A: No. After you forward a report to the Title IX Coordinator or Deputy Coordinator, you have met all your obligations under Title IX and Rhodes Policy.
Do's and Don'ts of Communicating with Survivors of Sexual Assault
- Ensure the immediate safety of the reporting student. If the reporting student is in immediate danger, in need of immediate medical attention, or if the assault presents an immediate danger to the College community, contact 911 or Rhodes Campus Safety at 901-843-3880.
- Encourage the reporting student to seek medical attention and/or police services. The student should not be pressured to report, not report, or under-report a sexual misconduct; however, without pressuring them, inform the student that timely reporting is an important factor in a sexual assault investigation and prosecution. Make them aware that reporting the assault keeps their legal options open and may also prevent others from being assaulted. Even if the assault happened some time prior to the report the survivor my still benefit from medical care.
- Sample Language: “I’m sorry this happened. Are you open to seeking medical care?” or “Would you like help in contacting law enforcement? There are certain windows of time to collect important evidence that can be used later if you decide to pursue your legal options.”
- Talk to the reporting student in a place that ensures privacy and conveys support:
- Sample Language: “Thank you for telling me this; I realize how hard this is. I am required by Rhodes to report this to our Title IX Coordinator. Our Coordinator and Deputy Coordinators are trained to work with students who have been assaulted. They can offer you help with whatever you choose to do or not to do. One of them will be contacting you to be sure you get any resources/assistance you need.”
- Remain nonjudgmental. Harmful or inappropriate responses to reports of sexual assault can be detrimental to the reporting student’s willingness to participate in the Title IX or police investigative process.
- Sample Language: “It’s not your fault;” “I believe you;” “This doesn’t change how I think of you.” If a student discloses to you, it means they trust you.

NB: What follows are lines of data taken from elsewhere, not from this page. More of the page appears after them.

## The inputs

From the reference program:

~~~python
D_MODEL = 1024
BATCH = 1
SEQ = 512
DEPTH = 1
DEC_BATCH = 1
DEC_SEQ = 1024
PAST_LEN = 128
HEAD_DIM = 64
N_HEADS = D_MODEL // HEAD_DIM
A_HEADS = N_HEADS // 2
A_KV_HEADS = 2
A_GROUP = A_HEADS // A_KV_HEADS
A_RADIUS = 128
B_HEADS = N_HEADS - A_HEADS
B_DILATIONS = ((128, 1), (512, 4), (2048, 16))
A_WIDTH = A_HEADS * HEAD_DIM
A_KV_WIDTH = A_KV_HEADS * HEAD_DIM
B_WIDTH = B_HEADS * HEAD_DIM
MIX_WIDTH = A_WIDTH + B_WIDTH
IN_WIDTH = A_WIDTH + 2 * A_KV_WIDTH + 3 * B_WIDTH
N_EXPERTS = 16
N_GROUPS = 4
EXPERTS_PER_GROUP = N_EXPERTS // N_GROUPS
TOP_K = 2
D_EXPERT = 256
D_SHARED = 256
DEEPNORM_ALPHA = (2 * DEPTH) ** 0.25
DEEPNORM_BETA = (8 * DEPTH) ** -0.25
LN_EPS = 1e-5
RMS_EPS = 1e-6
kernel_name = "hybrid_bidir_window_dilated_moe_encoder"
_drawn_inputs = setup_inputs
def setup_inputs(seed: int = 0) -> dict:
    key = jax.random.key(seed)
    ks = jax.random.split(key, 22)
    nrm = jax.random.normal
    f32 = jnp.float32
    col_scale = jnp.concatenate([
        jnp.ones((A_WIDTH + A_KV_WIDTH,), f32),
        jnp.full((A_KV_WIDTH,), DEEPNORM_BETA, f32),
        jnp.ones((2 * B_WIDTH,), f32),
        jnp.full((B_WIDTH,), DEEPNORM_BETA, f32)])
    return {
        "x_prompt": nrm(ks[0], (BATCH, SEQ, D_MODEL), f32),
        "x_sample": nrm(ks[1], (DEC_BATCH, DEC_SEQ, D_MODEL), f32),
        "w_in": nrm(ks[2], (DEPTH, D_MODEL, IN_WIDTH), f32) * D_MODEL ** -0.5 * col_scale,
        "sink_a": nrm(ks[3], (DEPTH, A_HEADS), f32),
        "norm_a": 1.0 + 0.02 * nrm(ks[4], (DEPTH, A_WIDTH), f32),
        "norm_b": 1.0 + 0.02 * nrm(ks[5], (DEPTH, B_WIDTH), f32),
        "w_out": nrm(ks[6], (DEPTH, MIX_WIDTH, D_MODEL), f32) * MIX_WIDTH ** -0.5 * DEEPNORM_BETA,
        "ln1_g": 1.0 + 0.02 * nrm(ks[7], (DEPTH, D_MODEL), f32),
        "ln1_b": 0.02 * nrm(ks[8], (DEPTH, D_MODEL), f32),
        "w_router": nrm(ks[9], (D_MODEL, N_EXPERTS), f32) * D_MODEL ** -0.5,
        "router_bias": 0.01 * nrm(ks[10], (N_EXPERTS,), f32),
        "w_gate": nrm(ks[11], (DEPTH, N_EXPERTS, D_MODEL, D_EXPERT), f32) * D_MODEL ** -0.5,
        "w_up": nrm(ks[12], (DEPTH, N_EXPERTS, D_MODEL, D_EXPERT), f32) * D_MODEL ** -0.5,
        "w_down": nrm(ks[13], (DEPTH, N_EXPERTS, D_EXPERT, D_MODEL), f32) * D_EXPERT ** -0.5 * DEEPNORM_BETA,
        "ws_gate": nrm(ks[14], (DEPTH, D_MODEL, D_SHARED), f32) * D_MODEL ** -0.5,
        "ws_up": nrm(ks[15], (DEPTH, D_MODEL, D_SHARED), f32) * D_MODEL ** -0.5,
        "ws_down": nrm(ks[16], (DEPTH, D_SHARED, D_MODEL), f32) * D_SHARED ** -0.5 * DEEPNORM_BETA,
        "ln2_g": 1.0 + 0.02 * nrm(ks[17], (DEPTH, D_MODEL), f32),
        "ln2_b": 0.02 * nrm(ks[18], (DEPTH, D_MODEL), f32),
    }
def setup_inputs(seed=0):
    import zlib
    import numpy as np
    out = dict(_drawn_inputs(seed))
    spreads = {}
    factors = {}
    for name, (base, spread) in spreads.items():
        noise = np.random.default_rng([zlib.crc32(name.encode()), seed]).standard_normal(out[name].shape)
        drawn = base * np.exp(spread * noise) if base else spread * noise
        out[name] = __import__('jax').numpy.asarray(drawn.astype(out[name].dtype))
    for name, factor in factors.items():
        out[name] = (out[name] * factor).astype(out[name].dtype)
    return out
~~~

This language helps to remind the student that they have support.
- Don’t ask the student questions about the assault. This is best for the reporting student personally, as we want to prevent re-traumatization. While being supportive, we want to limit the number of times the reporting student discusses the details of the incident. However, if a student wants to share, you are not required to stop them from doing so; just refrain from “interviewing” the student.
- Don’t dismiss the student’s feelings or minimize their experience. Faculty and staff who are the first to receive a report do not have the responsibility of determining whether the report was harassment/sexual misconduct or if the reporting student is being truthful. Your only responsibility to report the allegations to the Title IX Coordinator or a Deputy Coordinator immediately.
- Don’t notify persons who are not “need to know” of the report. Do not call the police unless the survivor requests or there is imminent danger. Remember, the Title IX Office is the only office that must be notified of sexual harassment or sexual misconduct. The Title IX Coordinator or Deputy Coordinators have the responsibility of making additional notifications, if any. Keeping this information confidential helps to protect the privacy of the parties involved and reduces the likelihood of retaliatory conduct.
- Don’t sit on a report because it is after hours on the weekend. If you receive a report after 5:00 p.m. on weekdays or any time over the weekend, you should still immediately report the incident through the Title IX Sexual Misconduct Reporting Form which can be found here or on Rhodes Express and inform the student of their options and resources available. Without pressuring the student, you should also encourage them to contact Campus Safety at 901-843-3880 and/or the Rhodes Counseling Center at 901-843-3128. On- and off-campus resources can be found here.